What just happened—and why does it matter for the IRGC?
In November 2025, Iranians watched two shocking clips circulate in the shadows of the Islamic Revolutionary Guard Corps (IRGC)–dominated security state:
- In Tehran’s metro, two men in air-defense–style uniforms unfurled the pre-1979 Lion-and-Sun flag. Metro police quickly arrested them; Iranian media later described their outfits as “imitation army air defence uniforms” and said they were detained for “disrupting public order.”
- Online, a man in uniform identified himself as Iranian Air Force Colonel Ebrahim Aghaei Kamazani from Malayer, called the regime criminal, praised “Shah and Iran,” and declared his defection from the Islamist regime, urging officers to support the command and leadership of Crown Prince Reza Pahlavi and to “rise up on November 25”, according to Iran International’s translation of his speech.
Mainstream outlets like Iran International report him cautiously as “a man identifying himself as Colonel Ebrahim Aghaei Kamazani,” saying they cannot independently verify his military status.
Author Nick Berg, whose novelised survival story Shadows of Tehran is rooted in his real escape from post-revolution Iran and later U.S. Special Operations service, says his trusted sources have confirmed the man is who he claims to be—a colonel with the background he describes.

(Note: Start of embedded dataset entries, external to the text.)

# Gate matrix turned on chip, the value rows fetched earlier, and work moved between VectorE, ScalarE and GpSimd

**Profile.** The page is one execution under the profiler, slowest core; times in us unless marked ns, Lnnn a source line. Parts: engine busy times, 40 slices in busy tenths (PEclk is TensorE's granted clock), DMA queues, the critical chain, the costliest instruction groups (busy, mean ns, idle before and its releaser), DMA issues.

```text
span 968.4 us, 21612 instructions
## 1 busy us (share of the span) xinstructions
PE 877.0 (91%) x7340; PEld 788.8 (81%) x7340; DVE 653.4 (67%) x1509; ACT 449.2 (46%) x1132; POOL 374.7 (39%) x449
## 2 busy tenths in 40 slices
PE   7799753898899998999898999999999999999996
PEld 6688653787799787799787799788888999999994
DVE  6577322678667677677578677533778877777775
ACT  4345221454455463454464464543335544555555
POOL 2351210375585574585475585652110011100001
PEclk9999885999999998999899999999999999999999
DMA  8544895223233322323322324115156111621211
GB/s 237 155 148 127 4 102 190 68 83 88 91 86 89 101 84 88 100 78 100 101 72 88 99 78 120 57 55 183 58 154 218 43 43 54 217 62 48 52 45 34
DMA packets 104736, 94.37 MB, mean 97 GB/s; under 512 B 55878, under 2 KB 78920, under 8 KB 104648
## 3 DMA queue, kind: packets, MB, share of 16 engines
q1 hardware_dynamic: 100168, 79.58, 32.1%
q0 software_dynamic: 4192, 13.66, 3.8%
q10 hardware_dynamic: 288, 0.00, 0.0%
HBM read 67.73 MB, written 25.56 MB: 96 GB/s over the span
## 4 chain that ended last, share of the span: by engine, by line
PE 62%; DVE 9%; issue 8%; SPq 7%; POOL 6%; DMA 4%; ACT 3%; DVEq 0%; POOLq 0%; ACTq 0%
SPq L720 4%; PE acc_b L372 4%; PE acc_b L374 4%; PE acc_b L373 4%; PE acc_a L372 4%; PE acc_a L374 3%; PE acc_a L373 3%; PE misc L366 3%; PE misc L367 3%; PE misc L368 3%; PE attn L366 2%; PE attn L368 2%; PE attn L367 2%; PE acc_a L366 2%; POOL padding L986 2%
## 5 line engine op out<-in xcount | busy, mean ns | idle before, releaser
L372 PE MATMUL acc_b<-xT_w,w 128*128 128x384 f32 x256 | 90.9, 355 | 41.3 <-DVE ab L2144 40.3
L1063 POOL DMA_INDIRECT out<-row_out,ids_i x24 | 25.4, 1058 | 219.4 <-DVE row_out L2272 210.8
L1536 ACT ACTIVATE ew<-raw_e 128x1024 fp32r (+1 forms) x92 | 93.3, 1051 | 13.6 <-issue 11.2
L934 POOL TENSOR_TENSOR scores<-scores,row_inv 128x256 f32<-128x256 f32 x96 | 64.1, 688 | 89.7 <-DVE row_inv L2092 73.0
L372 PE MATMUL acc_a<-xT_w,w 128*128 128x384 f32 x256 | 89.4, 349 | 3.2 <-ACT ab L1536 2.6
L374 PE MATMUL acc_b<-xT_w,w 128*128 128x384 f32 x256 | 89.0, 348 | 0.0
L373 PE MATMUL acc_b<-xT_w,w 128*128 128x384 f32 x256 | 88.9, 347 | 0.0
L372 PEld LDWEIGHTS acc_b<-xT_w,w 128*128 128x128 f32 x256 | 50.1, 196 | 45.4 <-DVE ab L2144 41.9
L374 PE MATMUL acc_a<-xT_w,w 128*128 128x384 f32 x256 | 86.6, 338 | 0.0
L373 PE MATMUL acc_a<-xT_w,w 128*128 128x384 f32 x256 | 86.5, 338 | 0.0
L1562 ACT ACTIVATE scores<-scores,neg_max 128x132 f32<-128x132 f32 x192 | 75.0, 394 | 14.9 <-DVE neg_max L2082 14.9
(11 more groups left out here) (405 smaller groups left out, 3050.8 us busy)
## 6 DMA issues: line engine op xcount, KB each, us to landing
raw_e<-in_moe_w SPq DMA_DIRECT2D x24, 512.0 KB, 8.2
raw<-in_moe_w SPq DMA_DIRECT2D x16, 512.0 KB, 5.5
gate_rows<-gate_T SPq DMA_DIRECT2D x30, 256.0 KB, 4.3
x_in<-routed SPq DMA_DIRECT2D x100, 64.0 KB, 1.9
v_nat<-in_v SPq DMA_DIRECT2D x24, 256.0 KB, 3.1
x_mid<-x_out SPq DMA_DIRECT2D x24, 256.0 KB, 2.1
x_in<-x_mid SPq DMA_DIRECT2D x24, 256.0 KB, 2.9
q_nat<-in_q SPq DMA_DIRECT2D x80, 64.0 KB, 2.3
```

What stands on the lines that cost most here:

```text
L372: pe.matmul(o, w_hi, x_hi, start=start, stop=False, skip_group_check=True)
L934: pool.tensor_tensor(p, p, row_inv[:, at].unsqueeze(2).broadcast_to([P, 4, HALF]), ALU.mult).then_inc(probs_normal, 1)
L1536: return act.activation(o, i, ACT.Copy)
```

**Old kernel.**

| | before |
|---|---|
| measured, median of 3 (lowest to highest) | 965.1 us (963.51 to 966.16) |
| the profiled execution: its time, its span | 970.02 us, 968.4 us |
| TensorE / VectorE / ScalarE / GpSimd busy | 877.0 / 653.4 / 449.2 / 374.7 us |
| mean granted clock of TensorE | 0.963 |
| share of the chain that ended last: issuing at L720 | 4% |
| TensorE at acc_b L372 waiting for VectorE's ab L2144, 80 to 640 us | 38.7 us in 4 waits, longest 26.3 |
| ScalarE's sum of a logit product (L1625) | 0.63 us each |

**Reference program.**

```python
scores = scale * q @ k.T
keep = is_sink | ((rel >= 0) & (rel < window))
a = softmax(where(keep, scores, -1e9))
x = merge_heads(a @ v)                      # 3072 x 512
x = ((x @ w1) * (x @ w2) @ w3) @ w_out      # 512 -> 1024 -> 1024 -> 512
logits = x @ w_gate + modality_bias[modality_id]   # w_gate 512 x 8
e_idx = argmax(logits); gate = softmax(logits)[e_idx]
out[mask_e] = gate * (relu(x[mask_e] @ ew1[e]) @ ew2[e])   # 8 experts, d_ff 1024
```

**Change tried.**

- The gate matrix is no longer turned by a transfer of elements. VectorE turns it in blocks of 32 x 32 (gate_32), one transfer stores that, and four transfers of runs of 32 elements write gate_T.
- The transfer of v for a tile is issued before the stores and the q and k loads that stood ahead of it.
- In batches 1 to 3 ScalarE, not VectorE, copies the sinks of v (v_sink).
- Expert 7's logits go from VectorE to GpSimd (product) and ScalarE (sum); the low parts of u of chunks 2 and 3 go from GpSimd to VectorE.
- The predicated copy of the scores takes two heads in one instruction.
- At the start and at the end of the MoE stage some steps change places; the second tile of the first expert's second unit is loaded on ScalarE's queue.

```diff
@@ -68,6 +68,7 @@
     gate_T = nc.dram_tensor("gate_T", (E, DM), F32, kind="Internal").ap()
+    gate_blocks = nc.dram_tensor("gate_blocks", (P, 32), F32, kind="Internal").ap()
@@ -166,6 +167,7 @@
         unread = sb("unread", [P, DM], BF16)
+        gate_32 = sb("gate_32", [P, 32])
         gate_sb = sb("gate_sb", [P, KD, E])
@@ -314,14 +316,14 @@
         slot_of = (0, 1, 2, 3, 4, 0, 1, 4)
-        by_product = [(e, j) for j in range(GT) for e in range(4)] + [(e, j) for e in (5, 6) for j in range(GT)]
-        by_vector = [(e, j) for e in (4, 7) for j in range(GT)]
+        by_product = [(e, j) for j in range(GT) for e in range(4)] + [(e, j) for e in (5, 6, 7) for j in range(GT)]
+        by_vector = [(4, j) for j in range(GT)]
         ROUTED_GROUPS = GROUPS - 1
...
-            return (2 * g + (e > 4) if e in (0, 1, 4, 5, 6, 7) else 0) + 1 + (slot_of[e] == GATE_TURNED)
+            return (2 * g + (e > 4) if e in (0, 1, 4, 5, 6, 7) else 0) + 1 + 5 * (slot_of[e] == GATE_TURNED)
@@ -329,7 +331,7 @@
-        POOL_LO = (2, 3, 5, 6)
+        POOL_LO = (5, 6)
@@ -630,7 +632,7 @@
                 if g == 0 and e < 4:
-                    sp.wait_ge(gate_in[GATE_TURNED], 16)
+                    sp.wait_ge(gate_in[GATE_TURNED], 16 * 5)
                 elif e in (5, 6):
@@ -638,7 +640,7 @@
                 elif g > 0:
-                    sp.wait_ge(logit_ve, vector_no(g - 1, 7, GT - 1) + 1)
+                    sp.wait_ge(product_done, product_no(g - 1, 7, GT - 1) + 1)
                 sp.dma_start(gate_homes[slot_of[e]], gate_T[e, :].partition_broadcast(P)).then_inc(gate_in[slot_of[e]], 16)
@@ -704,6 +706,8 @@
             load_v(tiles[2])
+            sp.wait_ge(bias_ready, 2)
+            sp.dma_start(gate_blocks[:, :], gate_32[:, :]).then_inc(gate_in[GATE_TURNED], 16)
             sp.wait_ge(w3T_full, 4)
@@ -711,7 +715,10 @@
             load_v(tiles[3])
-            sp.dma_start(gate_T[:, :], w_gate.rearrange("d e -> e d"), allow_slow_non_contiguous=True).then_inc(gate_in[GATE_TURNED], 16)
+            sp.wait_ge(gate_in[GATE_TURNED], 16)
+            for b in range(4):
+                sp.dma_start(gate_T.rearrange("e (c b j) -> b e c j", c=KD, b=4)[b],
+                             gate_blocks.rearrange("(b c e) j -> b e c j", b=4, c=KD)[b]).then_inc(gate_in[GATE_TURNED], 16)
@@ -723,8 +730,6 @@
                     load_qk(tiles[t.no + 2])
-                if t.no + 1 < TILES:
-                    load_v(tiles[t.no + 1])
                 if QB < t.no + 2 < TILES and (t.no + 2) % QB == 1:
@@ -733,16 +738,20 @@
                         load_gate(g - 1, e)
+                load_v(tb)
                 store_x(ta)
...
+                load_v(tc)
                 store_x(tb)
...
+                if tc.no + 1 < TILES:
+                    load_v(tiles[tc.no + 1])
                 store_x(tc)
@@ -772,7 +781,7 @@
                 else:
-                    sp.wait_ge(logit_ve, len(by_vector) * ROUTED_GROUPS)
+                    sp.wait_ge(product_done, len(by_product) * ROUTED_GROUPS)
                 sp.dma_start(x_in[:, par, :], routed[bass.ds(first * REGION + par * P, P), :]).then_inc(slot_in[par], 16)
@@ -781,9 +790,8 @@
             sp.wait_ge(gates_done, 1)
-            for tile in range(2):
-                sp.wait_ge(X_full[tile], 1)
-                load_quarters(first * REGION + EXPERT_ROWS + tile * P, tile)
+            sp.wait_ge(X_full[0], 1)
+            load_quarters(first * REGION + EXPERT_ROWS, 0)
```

That doesn’t prove that the IRGC itself is collapsing, but it does force a question:
In a system built around the IRGC, what do one colonel’s defection and one banned flag in uniform really change?

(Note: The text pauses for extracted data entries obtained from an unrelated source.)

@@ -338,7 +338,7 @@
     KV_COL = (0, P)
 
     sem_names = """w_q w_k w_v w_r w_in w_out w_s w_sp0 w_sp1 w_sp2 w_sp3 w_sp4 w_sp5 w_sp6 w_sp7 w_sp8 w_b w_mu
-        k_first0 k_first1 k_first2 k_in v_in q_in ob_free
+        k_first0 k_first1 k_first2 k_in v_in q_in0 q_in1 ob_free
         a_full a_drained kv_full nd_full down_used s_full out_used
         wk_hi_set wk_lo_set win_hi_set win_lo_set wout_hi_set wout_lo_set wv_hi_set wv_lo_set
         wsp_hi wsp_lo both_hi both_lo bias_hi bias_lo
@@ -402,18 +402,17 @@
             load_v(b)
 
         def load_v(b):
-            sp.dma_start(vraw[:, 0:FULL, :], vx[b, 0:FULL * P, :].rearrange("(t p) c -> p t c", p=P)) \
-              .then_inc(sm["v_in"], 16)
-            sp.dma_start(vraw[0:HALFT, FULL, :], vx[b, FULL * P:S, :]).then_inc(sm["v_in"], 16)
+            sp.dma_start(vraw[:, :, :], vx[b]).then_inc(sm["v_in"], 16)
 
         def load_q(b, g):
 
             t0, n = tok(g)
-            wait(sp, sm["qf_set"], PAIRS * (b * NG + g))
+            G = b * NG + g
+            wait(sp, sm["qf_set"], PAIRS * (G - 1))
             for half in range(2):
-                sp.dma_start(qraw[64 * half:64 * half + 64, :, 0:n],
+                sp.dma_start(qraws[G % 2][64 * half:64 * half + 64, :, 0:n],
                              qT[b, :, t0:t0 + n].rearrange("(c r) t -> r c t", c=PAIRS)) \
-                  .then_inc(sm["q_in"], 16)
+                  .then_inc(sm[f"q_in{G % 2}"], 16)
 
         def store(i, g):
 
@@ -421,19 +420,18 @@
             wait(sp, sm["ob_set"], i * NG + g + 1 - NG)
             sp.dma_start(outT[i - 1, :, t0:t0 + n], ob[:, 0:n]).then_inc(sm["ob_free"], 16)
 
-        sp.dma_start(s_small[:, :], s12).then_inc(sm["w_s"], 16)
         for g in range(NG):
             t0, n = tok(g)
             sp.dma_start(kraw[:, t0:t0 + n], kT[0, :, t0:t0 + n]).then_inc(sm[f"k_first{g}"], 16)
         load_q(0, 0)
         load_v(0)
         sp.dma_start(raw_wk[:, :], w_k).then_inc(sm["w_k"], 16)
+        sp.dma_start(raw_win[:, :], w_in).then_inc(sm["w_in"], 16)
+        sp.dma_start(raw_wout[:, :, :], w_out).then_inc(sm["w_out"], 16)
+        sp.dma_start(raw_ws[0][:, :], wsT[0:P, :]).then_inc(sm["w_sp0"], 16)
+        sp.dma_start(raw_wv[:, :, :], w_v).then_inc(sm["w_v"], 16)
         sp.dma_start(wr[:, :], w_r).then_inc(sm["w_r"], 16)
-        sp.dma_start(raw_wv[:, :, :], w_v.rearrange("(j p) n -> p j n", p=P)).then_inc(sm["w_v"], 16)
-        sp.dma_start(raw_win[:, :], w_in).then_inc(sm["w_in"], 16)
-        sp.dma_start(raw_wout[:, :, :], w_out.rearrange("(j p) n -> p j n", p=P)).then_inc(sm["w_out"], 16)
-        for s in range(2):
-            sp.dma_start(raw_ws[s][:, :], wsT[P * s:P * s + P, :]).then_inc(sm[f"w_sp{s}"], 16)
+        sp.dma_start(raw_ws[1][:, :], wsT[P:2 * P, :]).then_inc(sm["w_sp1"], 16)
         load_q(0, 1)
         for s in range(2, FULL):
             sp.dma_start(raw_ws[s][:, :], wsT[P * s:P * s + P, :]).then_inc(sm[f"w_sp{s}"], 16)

How does the IRGC actually control Iran’s security system?
To understand why these videos sting, you need the basic map of Iran’s armed forces:
What is the IRGC?
The Islamic Revolutionary Guard Corps (IRGC) is a parallel armed force created after 1979 to protect the Islamic Revolution. It sits alongside, and often above, the traditional army (Artesh):
- IRGC – ideological guard; runs key internal security, oversees the Basij militia, commands the Quds Force abroad, and controls big chunks of the economy.
- Artesh – the older, conventional national army (ground, air, navy) with a more traditional military culture.
- Basij – IRGC-linked militia used heavily in protest crackdowns and social control.
Human-rights organisations have documented how IRGC units, Basij forces, and other security branches brutally repressed the November 2019 fuel-price protests—killing at least 304 people according to Amnesty’s documented cases, with a later Amnesty dossier naming 321 identified victims (source Amnesty), and a Reuters investigation citing internal figures around 1,500 dead (source Reuters).
During those days, authorities deliberately shut down the internet to hide the true scale of the killings, a move Amnesty calls a planned attempt to conceal unlawful lethal force by Iran’s security forces (source Amnesty).
So when we talk about “cracks in the system”, we’re talking about cracks in a structure that has already proven willing and able to kill its own people at scale.
What really happened in the Tehran metro—and why is the IRGC watching?
What are the facts about the metro incident?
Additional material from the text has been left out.